Direct numerical simulation of shock wave/turbulent boundary layer interaction in a swept compression ramp at Mach 6

Swept compression ramps widely exist in supersonic/hypersonic vehicles and have become a typical standard model for studying three-dimensional (3D) shock wave/turbulent boundary layer interactions (STBLIs). In this paper, we conduct a direct numerical simulation of swept compression ramp STBLI with a 34 degrees compression angle and a 45 degrees sweep angle at Mach 6 using a heterogeneous parallel finite difference solver. Benefitting from the powerful computing performance of the graphics processing unit, the computational grid number exceeds 5 x 10(6) with the spatiotemporal evolution data of hypersonic 3D STBLI obtained. The results show that the flow of the hypersonic swept compression ramp follows the quasi-conical symmetry. A supersonic crossflow with helical motion appears in the interaction region, and its velocity increases along the spanwise direction.

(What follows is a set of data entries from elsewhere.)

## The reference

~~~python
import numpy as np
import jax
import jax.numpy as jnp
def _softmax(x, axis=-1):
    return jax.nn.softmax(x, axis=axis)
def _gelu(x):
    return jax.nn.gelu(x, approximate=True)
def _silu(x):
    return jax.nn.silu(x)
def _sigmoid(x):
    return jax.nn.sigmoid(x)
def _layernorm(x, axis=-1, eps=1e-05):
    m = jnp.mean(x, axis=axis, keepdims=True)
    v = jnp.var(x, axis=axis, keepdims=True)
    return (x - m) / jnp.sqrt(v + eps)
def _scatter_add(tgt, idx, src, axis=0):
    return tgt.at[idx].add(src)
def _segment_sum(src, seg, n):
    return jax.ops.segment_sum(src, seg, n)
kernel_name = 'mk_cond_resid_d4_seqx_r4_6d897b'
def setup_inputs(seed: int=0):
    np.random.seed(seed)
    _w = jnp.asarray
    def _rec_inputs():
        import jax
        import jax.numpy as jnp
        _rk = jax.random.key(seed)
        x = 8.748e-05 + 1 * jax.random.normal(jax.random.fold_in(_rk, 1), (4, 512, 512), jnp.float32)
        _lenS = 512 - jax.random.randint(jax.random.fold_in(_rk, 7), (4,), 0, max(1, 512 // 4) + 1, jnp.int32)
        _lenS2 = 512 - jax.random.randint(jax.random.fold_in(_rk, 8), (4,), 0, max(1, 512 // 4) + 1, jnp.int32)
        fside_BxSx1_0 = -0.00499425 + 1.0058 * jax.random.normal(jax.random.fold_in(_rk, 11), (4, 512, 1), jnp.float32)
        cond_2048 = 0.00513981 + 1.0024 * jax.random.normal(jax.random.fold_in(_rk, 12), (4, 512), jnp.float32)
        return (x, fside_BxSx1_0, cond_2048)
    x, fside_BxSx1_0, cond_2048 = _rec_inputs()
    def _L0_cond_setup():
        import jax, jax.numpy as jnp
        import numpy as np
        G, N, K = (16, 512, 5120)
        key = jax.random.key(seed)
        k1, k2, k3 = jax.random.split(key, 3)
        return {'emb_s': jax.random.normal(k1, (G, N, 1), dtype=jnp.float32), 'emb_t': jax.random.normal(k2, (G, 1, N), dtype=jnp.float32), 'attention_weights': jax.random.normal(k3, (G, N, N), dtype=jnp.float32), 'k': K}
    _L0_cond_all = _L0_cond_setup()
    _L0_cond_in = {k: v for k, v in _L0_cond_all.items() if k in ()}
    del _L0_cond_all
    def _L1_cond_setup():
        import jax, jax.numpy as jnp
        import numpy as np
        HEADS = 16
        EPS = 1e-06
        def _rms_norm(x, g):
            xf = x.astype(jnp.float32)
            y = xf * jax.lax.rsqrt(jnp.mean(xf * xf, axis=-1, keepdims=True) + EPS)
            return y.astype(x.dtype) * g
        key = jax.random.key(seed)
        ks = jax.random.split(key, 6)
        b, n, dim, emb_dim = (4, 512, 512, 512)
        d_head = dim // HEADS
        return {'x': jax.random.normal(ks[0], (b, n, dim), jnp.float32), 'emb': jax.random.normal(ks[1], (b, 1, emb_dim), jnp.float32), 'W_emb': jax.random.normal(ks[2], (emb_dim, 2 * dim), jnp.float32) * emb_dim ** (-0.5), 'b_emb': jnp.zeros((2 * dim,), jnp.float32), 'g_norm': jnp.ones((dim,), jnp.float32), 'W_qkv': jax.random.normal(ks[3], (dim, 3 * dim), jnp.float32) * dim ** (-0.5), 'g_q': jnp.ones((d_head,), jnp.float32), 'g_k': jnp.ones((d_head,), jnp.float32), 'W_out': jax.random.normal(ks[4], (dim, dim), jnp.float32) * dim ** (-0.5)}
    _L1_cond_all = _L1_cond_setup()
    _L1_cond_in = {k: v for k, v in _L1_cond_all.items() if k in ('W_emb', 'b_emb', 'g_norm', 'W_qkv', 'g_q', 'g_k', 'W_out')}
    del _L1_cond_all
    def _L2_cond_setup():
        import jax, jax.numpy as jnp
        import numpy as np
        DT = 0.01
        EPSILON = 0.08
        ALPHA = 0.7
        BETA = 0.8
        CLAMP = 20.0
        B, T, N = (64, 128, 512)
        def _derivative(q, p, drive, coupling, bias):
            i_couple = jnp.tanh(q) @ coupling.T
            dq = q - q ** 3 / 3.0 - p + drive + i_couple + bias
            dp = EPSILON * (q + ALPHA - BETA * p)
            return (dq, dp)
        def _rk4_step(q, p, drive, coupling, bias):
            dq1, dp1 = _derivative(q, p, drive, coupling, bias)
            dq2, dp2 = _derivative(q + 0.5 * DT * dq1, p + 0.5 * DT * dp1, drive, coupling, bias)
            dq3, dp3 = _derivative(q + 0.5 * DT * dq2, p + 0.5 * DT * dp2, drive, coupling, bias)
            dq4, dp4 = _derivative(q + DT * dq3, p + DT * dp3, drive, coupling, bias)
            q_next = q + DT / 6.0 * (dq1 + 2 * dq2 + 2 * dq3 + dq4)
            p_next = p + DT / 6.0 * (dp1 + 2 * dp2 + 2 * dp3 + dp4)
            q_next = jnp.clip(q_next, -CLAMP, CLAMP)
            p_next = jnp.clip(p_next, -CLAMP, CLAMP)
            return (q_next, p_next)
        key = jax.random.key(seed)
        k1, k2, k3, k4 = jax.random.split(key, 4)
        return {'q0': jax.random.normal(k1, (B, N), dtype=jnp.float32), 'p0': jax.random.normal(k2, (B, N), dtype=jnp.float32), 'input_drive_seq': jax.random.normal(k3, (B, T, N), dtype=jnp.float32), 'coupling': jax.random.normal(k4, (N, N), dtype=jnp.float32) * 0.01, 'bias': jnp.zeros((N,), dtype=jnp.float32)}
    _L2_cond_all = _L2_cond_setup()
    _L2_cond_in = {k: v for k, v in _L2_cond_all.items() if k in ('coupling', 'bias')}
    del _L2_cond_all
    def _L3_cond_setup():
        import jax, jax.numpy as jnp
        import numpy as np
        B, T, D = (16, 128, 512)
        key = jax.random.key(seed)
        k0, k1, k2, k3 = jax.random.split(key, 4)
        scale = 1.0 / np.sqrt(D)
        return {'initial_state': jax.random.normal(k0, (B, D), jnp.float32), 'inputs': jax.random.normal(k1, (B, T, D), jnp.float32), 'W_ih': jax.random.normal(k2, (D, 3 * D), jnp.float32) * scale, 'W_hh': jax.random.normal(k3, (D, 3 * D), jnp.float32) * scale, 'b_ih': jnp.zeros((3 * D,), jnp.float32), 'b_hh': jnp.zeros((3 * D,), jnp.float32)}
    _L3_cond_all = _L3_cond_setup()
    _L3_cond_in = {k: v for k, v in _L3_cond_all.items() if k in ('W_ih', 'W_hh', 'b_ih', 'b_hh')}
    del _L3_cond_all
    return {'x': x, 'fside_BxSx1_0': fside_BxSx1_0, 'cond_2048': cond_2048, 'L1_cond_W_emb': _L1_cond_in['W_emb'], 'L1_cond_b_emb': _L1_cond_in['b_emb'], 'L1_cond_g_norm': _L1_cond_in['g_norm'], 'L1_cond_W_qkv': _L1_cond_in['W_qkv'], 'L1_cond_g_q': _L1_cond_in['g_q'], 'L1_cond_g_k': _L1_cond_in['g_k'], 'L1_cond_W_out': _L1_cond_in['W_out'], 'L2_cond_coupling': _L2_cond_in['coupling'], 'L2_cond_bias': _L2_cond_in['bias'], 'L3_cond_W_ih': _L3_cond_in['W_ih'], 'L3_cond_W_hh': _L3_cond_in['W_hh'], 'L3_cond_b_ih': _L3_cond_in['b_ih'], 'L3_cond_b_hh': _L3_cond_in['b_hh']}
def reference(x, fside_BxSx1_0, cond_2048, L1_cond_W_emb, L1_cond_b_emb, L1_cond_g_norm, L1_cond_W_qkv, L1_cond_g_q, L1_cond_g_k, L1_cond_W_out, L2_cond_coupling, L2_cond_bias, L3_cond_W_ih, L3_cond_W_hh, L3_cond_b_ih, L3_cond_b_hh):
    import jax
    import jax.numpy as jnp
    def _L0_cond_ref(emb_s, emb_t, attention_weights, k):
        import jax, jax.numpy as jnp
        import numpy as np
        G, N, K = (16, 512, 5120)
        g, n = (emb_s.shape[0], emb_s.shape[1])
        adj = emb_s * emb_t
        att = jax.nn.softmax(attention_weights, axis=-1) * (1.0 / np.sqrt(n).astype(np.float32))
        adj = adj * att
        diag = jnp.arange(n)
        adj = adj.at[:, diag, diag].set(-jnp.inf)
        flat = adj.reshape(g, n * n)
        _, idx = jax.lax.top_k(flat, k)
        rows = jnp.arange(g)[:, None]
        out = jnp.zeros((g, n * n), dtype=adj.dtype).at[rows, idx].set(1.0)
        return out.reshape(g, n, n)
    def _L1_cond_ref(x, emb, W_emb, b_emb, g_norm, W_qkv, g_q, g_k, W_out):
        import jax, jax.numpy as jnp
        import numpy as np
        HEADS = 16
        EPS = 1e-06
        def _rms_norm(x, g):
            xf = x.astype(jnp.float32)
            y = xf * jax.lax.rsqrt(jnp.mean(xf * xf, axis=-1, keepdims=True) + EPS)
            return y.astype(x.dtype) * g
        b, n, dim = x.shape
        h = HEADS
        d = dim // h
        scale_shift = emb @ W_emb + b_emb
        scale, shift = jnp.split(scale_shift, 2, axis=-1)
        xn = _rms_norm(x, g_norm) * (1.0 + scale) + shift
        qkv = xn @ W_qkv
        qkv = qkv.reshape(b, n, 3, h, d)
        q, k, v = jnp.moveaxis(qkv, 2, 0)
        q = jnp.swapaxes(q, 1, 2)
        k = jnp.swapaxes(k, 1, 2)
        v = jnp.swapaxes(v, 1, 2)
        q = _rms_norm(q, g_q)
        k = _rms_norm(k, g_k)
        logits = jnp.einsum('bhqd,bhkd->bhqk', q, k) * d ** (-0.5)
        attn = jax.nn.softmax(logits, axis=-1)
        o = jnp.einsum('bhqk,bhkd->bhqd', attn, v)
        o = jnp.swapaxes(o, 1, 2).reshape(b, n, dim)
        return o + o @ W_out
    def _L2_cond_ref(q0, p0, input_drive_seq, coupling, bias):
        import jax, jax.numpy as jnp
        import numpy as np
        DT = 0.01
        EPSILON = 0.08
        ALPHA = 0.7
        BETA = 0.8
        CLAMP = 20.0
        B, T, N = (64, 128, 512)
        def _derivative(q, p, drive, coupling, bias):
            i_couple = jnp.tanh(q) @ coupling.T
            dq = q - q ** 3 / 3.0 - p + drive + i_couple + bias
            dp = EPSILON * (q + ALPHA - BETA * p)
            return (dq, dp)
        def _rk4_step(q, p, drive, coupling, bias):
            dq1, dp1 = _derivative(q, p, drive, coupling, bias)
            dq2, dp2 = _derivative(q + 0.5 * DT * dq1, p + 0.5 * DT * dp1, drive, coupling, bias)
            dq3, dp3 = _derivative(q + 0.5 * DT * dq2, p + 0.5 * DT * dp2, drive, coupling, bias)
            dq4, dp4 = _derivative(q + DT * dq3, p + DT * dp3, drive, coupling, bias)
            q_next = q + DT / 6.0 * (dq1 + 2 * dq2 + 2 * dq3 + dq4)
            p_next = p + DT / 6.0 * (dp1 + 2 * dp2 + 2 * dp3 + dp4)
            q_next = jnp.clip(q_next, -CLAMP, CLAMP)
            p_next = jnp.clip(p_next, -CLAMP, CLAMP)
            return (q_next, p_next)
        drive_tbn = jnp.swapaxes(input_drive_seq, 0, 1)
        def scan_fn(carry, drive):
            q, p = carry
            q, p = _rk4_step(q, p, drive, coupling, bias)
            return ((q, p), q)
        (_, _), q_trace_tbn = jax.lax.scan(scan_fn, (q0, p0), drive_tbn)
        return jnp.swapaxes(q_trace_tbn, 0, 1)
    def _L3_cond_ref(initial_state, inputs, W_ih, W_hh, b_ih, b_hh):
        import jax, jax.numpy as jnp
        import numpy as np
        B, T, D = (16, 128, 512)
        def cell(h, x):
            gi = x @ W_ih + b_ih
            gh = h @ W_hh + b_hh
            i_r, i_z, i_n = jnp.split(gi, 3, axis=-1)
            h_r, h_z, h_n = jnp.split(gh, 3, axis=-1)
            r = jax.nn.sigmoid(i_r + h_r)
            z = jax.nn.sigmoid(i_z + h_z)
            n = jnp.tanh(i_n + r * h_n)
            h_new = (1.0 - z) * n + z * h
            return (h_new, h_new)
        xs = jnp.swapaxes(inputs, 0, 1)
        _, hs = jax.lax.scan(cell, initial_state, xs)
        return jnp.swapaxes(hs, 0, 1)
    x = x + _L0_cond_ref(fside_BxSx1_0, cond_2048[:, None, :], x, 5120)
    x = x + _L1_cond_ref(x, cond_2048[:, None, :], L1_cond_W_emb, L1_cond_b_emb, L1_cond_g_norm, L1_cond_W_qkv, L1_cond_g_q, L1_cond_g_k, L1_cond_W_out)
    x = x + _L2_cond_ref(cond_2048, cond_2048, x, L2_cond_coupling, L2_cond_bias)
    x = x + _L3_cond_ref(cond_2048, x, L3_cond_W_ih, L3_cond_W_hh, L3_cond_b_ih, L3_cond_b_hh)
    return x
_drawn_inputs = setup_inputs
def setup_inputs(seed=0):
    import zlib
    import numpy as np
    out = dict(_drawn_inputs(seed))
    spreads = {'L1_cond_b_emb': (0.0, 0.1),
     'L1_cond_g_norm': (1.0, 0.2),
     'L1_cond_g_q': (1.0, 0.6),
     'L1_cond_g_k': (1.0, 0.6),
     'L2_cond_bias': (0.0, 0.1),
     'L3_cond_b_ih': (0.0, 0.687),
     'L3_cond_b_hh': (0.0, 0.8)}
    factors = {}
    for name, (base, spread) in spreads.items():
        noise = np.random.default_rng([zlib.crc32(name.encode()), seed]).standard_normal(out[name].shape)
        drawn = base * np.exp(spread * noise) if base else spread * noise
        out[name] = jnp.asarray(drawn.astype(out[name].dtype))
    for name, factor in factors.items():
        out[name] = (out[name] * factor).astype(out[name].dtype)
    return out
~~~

Fluids from the high-energy-density region pass through the bow shock at the head of the main shock and crash into the wall downstream of the reattachment, resulting in the peaks in skin friction and heat flux. The peak friction and heating increase along the spanwise direction because of the spanwise variation in the shock wave inclination. In the interaction region, the unsteadiness is dominated by the mid-frequency motion, whereas the low-frequency large-scale motion is nearly absent. Two reasons for the lack of low-frequency unsteadiness are given: (1) The separation shock is significantly weaker than the reattachment shock and main shock; and (2) because of the supersonic crossflow, the perturbations propagating at the sound speed are not self-sustaining but flow along the r-direction and toward the spanwise boundary. Published under an exclusive license by AIP Publishing.

Automated summary

This study investigated the shock wave/turbulent boundary layer interactions on a swept compression ramp in hypersonic flights through numerical simulation. Results showed the presence of supersonic crossflow in the interaction region, leading to peaks in skin friction and heat flux along the spanwise direction.